Dirichlet–Luce choice model for learning from interactions (Çapan et al. 2022) proposes a Bayesian choice model, leading to an online bandit algorithm able to efficiently learn from user interactions, while simultaneously dealing with biases that typically penalize underexposed or underrepresented items in online recommender systems.

Online convex combination of ranking models (Frigó and Kocsis 2021) addresses the complex task of combining rankings from diverse recommenders online. The authors extend a previous contribution at the 14th ACM Conference on Recommender Systems (Frigó and Kocsis 2019), where they presented RFDSA+—an extension to RFDSA (Kocsis and Szepesvári 2006)—introducing with LAG, an algorithm with stronger theoretical guarantees.

Rank-sensitive proportional aggregations in dynamic recommendation scenarios (Balcar et al. 2022) is an extension of the authors’ work presented at the 3rd Workshop on Online Recommender Systems and User Modeling (Peska and Balcar 2019). The contribution consists of FuzzDA, an unbiased online rank aggregation framework that relies on proportionality provided by a modified D’Hont’s algorithm for proportional mandates allocation.

NFC: a deep and hybrid item-based model for item cold-start recommendation (Bernardis and Cremonesi 2021) contributes with Neural Feature Combiner (NFC), a hybrid item-based algorithm to deal with item cold-start. The algorithm combines content features with collaborative information in a common low-dimensional embedding space and uses a deep neural network to learn item similarity values. The authors experiment with several variants of the algorithm under extreme and mild cold-start conditions, with state-of-the-art predictive performance.

3 Outlook

The recent growing interest of the community on models able to learn online has happened in two separate research directions. The first is the adoption of methods developed in the context of data stream mining to recommender systems. The philosophy of this approach is to look at data not as a monolithic block that, when processed by a learning algorithm, produces a static model, but rather as a stream of incoming data that is continually processed, producing an ever-evolving model. Another increasingly prominent direction is the application of online learning algorithms based on multi-armed bandits and reinforcement learning. The perspective here is that models do not exist in isolation, but are part of an interactive system from which they continuously learn. These two paths have been researched mostly in separation so far; however, we foresee that they may merge in the near future, given their complementarity and common challenges, regarding learning algorithms—e.g., bandit models require online updating—implementation and evaluation.

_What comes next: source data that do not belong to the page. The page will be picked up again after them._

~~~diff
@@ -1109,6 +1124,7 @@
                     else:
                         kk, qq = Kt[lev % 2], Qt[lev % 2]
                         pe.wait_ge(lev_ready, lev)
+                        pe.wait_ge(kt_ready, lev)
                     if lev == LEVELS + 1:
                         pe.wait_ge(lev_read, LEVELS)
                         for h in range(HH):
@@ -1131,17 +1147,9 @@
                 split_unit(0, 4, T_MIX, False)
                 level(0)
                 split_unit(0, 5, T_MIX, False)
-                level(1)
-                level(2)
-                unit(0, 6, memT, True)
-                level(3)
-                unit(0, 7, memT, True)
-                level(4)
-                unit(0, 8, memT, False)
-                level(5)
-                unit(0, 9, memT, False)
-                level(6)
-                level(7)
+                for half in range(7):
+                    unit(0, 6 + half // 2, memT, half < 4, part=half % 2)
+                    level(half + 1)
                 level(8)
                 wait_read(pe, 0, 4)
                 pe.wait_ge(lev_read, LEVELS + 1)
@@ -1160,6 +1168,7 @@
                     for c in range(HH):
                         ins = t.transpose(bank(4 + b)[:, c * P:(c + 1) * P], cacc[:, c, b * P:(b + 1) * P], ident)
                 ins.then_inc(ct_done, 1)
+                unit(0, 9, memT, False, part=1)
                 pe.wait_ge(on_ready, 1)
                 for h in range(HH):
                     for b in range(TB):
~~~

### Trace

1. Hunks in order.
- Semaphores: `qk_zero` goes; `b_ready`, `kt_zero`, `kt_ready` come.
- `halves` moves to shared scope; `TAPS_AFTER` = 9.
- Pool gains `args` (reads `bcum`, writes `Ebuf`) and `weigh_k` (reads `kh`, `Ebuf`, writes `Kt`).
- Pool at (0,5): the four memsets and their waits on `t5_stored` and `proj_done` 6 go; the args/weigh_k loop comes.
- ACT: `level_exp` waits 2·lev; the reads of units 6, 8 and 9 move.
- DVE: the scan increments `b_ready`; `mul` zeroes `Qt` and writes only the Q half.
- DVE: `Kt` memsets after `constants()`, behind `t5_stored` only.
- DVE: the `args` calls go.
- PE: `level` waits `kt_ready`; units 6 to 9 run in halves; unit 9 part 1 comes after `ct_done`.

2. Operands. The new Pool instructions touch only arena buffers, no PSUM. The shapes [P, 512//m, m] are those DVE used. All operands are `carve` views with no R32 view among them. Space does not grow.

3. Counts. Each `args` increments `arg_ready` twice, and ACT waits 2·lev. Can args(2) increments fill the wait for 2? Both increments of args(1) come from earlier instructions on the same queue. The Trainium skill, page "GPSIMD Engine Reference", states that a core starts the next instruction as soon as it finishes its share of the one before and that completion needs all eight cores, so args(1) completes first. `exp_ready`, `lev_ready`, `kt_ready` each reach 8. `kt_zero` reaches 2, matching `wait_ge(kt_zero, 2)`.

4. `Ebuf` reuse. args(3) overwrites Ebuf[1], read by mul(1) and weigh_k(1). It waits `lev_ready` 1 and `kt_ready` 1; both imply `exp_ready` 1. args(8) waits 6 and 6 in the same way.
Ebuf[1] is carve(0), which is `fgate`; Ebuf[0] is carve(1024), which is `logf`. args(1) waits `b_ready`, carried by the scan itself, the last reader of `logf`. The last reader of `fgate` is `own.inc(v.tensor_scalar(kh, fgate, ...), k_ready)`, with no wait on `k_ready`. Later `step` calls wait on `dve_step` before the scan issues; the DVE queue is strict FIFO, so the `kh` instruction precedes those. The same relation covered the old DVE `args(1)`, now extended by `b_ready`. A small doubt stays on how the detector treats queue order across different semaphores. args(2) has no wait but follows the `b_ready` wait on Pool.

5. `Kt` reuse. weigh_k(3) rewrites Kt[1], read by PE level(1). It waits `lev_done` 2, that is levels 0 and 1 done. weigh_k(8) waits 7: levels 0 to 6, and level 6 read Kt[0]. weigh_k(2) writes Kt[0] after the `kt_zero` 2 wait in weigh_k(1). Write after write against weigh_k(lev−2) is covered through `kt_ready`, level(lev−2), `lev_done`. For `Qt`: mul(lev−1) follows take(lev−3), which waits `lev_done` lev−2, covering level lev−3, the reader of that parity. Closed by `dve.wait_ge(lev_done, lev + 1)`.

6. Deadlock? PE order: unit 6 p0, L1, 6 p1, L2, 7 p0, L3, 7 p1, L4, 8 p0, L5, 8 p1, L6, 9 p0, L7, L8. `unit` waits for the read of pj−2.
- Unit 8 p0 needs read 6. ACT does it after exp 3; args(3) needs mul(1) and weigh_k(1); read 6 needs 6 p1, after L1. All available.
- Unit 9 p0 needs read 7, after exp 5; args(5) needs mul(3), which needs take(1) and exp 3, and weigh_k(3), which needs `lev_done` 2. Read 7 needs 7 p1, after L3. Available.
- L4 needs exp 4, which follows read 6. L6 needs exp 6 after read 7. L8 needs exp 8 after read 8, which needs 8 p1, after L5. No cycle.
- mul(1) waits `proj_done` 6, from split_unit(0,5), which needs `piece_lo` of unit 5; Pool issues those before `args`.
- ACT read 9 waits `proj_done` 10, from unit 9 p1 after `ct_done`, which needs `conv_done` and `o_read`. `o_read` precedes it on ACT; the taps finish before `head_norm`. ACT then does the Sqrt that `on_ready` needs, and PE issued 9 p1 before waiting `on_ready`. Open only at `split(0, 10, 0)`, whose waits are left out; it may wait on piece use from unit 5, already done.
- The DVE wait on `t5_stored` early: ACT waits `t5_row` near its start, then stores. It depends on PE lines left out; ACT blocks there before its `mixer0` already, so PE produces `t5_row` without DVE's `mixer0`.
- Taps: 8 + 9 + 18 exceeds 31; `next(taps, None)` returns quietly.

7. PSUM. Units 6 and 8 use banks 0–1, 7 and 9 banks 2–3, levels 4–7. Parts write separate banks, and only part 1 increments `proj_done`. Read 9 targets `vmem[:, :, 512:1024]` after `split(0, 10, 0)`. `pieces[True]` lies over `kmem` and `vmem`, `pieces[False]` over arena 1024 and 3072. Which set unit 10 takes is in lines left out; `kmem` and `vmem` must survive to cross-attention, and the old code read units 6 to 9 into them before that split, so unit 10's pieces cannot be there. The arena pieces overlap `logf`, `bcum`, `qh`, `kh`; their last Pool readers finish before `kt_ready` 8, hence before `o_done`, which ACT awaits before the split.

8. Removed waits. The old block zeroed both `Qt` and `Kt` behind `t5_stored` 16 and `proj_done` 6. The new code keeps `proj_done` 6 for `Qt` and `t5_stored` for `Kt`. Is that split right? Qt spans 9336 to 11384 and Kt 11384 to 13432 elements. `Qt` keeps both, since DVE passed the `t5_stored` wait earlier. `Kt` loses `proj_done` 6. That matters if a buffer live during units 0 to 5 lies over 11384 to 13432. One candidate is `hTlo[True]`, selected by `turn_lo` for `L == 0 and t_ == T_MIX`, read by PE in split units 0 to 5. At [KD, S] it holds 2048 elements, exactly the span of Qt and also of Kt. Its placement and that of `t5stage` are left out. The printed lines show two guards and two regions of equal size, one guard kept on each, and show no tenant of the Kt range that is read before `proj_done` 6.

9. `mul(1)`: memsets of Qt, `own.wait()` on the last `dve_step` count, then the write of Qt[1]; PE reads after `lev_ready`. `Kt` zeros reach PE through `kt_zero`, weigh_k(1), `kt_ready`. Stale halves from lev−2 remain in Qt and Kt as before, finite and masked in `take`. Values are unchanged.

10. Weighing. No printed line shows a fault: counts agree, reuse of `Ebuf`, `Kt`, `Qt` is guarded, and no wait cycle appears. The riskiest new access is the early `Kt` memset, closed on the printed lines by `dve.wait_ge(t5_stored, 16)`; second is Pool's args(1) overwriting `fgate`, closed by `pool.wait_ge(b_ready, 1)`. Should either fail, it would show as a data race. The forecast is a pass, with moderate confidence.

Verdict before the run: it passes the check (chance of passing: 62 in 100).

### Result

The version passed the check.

One fundamental step forward is online evaluation and monitoring. Classic evaluation methodologies from machine learning and information retrieval are barely applicable to online learning methods, simply because there is not one model to evaluate, but a continual learning process instead. This requires novel robust evaluation frameworks for trustworthy recommender systems that can be applied online, involving multidimensional evaluation criteria and specialized metrics for recommendation accuracy, fairness, privacy and explainability.

Finally, we believe that online methods will continue to be studied and gradually adopted by practitioners. The trend will naturally lead to the systematic application of online methods in user modeling, recommendation and personalization, converging into increasingly trustworthy, autonomous and continual learning environments, where static and online models co-exist and are trained, combined and monitored online.